_DIRECTIONS FOR THIS TASK:_ Give back every line of the data, word for word.

▬▬▬

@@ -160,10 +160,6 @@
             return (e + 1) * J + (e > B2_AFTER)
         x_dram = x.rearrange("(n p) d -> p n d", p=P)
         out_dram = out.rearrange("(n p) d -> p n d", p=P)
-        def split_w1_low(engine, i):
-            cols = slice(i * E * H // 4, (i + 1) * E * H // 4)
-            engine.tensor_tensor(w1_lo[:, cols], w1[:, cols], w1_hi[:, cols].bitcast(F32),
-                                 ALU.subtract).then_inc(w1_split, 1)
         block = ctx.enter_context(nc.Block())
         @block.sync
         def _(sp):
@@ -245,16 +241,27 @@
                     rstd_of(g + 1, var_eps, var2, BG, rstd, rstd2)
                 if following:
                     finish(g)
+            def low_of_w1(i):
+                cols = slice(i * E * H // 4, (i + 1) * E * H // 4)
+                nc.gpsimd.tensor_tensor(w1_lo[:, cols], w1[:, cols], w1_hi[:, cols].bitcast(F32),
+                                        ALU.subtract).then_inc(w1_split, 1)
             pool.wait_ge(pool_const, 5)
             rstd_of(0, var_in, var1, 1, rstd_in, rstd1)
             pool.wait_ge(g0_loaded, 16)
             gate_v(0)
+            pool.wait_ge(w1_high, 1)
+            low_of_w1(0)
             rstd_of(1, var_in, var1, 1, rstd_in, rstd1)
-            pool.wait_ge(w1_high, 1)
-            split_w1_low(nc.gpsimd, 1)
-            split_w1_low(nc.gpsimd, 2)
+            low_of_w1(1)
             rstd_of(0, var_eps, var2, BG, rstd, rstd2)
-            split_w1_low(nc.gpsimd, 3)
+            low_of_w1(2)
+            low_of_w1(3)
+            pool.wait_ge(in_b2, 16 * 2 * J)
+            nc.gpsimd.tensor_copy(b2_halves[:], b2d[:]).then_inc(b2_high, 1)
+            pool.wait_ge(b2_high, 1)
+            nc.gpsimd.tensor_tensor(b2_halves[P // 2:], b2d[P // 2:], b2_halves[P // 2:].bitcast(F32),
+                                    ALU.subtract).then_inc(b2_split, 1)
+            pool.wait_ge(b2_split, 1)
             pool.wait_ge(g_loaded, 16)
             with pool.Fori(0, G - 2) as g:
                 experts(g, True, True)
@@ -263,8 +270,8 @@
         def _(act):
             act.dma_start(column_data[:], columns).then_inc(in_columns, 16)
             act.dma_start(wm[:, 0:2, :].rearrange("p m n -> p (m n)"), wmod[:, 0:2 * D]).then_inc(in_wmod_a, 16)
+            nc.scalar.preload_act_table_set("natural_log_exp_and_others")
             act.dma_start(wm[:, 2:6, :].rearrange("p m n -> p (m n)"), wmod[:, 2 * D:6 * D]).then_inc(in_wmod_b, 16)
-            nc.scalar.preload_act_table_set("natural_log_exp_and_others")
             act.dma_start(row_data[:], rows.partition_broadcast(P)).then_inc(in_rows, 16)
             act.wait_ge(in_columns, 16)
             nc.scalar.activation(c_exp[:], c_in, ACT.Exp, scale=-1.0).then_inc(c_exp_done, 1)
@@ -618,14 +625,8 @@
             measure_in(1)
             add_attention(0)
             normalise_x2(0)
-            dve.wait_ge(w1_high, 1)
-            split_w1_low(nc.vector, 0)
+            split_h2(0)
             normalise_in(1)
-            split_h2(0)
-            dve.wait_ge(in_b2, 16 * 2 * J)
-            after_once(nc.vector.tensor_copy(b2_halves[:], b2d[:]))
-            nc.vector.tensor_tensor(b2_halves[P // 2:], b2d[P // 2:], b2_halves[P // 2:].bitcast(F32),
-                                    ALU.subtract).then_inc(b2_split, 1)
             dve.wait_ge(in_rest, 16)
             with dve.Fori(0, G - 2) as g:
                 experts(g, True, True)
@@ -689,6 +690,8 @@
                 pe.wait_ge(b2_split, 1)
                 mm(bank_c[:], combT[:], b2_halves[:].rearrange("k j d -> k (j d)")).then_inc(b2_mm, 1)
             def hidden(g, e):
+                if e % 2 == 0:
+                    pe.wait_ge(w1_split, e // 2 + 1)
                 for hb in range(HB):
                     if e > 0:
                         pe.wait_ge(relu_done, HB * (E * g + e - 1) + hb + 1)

▬▬▬

_THE ANSWER:_
@@ -160,10 +160,6 @@
             return (e + 1) * J + (e > B2_AFTER)
         x_dram = x.rearrange("(n p) d -> p n d", p=P)
         out_dram = out.rearrange("(n p) d -> p n d", p=P)
-        def split_w1_low(engine, i):
-            cols = slice(i * E * H // 4, (i + 1) * E * H // 4)
-            engine.tensor_tensor(w1_lo[:, cols], w1[:, cols], w1_hi[:, cols].bitcast(F32),
-                                 ALU.subtract).then_inc(w1_split, 1)
         block = ctx.enter_context(nc.Block())
         @block.sync
         def _(sp):
@@ -245,16 +241,27 @@
                     rstd_of(g + 1, var_eps, var2, BG, rstd, rstd2)
                 if following:
                     finish(g)
+            def low_of_w1(i):
+                cols = slice(i * E * H // 4, (i + 1) * E * H // 4)
+                nc.gpsimd.tensor_tensor(w1_lo[:, cols], w1[:, cols], w1_hi[:, cols].bitcast(F32),
+                                        ALU.subtract).then_inc(w1_split, 1)
             pool.wait_ge(pool_const, 5)
             rstd_of(0, var_in, var1, 1, rstd_in, rstd1)
             pool.wait_ge(g0_loaded, 16)
             gate_v(0)
+            pool.wait_ge(w1_high, 1)
+            low_of_w1(0)
             rstd_of(1, var_in, var1, 1, rstd_in, rstd1)
-            pool.wait_ge(w1_high, 1)
-            split_w1_low(nc.gpsimd, 1)
-            split_w1_low(nc.gpsimd, 2)
+            low_of_w1(1)
             rstd_of(0, var_eps, var2, BG, rstd, rstd2)
-            split_w1_low(nc.gpsimd, 3)
+            low_of_w1(2)
+            low_of_w1(3)
+            pool.wait_ge(in_b2, 16 * 2 * J)
+            nc.gpsimd.tensor_copy(b2_halves[:], b2d[:]).then_inc(b2_high, 1)
+            pool.wait_ge(b2_high, 1)
+            nc.gpsimd.tensor_tensor(b2_halves[P // 2:], b2d[P // 2:], b2_halves[P // 2:].bitcast(F32),
+                                    ALU.subtract).then_inc(b2_split, 1)
+            pool.wait_ge(b2_split, 1)
             pool.wait_ge(g_loaded, 16)
             with pool.Fori(0, G - 2) as g:
                 experts(g, True, True)
@@ -263,8 +270,8 @@
         def _(act):
             act.dma_start(column_data[:], columns).then_inc(in_columns, 16)
             act.dma_start(wm[:, 0:2, :].rearrange("p m n -> p (m n)"), wmod[:, 0:2 * D]).then_inc(in_wmod_a, 16)
+            nc.scalar.preload_act_table_set("natural_log_exp_and_others")
             act.dma_start(wm[:, 2:6, :].rearrange("p m n -> p (m n)"), wmod[:, 2 * D:6 * D]).then_inc(in_wmod_b, 16)
-            nc.scalar.preload_act_table_set("natural_log_exp_and_others")
             act.dma_start(row_data[:], rows.partition_broadcast(P)).then_inc(in_rows, 16)
             act.wait_ge(in_columns, 16)
             nc.scalar.activation(c_exp[:], c_in, ACT.Exp, scale=-1.0).then_inc(c_exp_done, 1)
@@ -618,14 +625,8 @@
             measure_in(1)
             add_attention(0)
             normalise_x2(0)
-            dve.wait_ge(w1_high, 1)
-            split_w1_low(nc.vector, 0)
+            split_h2(0)
             normalise_in(1)
-            split_h2(0)
-            dve.wait_ge(in_b2, 16 * 2 * J)
-            after_once(nc.vector.tensor_copy(b2_halves[:], b2d[:]))
-            nc.vector.tensor_tensor(b2_halves[P // 2:], b2d[P // 2:], b2_halves[P // 2:].bitcast(F32),
-                                    ALU.subtract).then_inc(b2_split, 1)
             dve.wait_ge(in_rest, 16)
             with dve.Fori(0, G - 2) as g:
                 experts(g, True, True)
@@ -689,6 +690,8 @@
                 pe.wait_ge(b2_split, 1)
                 mm(bank_c[:], combT[:], b2_halves[:].rearrange("k j d -> k (j d)")).then_inc(b2_mm, 1)
             def hidden(g, e):
+                if e % 2 == 0:
+                    pe.wait_ge(w1_split, e // 2 + 1)
                 for hb in range(HB):
                     if e > 0:
                         pe.wait_ge(relu_done, HB * (E * g + e - 1) + hb + 1)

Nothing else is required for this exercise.